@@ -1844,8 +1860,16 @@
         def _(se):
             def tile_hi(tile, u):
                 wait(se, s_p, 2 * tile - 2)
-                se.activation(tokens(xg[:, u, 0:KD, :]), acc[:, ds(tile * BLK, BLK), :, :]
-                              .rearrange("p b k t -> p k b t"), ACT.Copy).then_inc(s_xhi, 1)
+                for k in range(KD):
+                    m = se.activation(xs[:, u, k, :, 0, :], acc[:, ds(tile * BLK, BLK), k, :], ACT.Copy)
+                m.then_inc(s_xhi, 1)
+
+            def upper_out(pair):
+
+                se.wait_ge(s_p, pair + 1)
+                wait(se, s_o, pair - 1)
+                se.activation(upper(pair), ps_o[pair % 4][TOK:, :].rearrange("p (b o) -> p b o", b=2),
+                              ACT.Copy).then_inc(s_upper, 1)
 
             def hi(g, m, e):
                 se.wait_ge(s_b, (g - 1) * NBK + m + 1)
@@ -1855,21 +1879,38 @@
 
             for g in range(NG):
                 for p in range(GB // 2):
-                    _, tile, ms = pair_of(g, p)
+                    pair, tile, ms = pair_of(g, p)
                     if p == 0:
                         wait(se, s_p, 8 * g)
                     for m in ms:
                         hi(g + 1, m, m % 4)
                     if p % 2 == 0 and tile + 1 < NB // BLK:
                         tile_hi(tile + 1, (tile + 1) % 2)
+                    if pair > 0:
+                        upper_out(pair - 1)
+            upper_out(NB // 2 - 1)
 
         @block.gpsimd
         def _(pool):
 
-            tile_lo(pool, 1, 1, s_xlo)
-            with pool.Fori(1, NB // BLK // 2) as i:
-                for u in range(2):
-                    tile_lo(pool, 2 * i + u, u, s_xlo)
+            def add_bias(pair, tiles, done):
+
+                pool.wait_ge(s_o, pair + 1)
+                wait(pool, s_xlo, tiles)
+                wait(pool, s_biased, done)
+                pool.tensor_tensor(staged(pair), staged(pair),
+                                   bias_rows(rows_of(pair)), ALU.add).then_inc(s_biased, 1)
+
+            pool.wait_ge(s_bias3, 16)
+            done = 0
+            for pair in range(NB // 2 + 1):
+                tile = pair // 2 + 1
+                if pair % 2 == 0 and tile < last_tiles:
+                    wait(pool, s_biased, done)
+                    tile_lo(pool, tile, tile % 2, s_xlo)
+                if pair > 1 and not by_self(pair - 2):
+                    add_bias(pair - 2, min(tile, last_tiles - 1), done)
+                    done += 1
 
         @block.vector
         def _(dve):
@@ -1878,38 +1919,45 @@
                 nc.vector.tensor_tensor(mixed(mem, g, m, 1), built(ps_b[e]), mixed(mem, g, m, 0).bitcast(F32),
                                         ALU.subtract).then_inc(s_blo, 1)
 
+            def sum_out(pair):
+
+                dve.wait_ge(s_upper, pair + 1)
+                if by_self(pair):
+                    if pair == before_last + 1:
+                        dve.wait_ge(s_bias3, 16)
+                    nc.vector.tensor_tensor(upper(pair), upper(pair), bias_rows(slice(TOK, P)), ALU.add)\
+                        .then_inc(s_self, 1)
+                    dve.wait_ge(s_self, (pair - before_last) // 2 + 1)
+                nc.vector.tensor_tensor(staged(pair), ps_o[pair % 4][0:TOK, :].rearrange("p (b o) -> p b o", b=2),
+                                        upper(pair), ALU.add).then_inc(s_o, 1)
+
=======
- **ACTIVITY**
Quote every entry exactly.

- **EXERCISE OUTPUT**
@@ -1844,8 +1860,16 @@
         def _(se):
             def tile_hi(tile, u):
                 wait(se, s_p, 2 * tile - 2)
-                se.activation(tokens(xg[:, u, 0:KD, :]), acc[:, ds(tile * BLK, BLK), :, :]
-                              .rearrange("p b k t -> p k b t"), ACT.Copy).then_inc(s_xhi, 1)
+                for k in range(KD):
+                    m = se.activation(xs[:, u, k, :, 0, :], acc[:, ds(tile * BLK, BLK), k, :], ACT.Copy)
+                m.then_inc(s_xhi, 1)
+
+            def upper_out(pair):
+
+                se.wait_ge(s_p, pair + 1)
+                wait(se, s_o, pair - 1)
+                se.activation(upper(pair), ps_o[pair % 4][TOK:, :].rearrange("p (b o) -> p b o", b=2),
+                              ACT.Copy).then_inc(s_upper, 1)
 
             def hi(g, m, e):
                 se.wait_ge(s_b, (g - 1) * NBK + m + 1)
@@ -1855,21 +1879,38 @@
 
             for g in range(NG):
                 for p in range(GB // 2):
-                    _, tile, ms = pair_of(g, p)
+                    pair, tile, ms = pair_of(g, p)
                     if p == 0:
                         wait(se, s_p, 8 * g)
                     for m in ms:
                         hi(g + 1, m, m % 4)
                     if p % 2 == 0 and tile + 1 < NB // BLK:
                         tile_hi(tile + 1, (tile + 1) % 2)
+                    if pair > 0:
+                        upper_out(pair - 1)
+            upper_out(NB // 2 - 1)
 
         @block.gpsimd
         def _(pool):
 
-            tile_lo(pool, 1, 1, s_xlo)
-            with pool.Fori(1, NB // BLK // 2) as i:
-                for u in range(2):
-                    tile_lo(pool, 2 * i + u, u, s_xlo)
+            def add_bias(pair, tiles, done):
+
+                pool.wait_ge(s_o, pair + 1)
+                wait(pool, s_xlo, tiles)
+                wait(pool, s_biased, done)
+                pool.tensor_tensor(staged(pair), staged(pair),
+                                   bias_rows(rows_of(pair)), ALU.add).then_inc(s_biased, 1)
+
+            pool.wait_ge(s_bias3, 16)
+            done = 0
+            for pair in range(NB // 2 + 1):
+                tile = pair // 2 + 1
+                if pair % 2 == 0 and tile < last_tiles:
+                    wait(pool, s_biased, done)
+                    tile_lo(pool, tile, tile % 2, s_xlo)
+                if pair > 1 and not by_self(pair - 2):
+                    add_bias(pair - 2, min(tile, last_tiles - 1), done)
+                    done += 1
 
         @block.vector
         def _(dve):
@@ -1878,38 +1919,45 @@
                 nc.vector.tensor_tensor(mixed(mem, g, m, 1), built(ps_b[e]), mixed(mem, g, m, 0).bitcast(F32),
                                         ALU.subtract).then_inc(s_blo, 1)
 
+            def sum_out(pair):
+
+                dve.wait_ge(s_upper, pair + 1)
+                if by_self(pair):
+                    if pair == before_last + 1:
+                        dve.wait_ge(s_bias3, 16)
+                    nc.vector.tensor_tensor(upper(pair), upper(pair), bias_rows(slice(TOK, P)), ALU.add)\
+                        .then_inc(s_self, 1)
+                    dve.wait_ge(s_self, (pair - before_last) // 2 + 1)
+                nc.vector.tensor_tensor(staged(pair), ps_o[pair % 4][0:TOK, :].rearrange("p (b o) -> p b o", b=2),
+                                        upper(pair), ALU.add).then_inc(s_o, 1)
+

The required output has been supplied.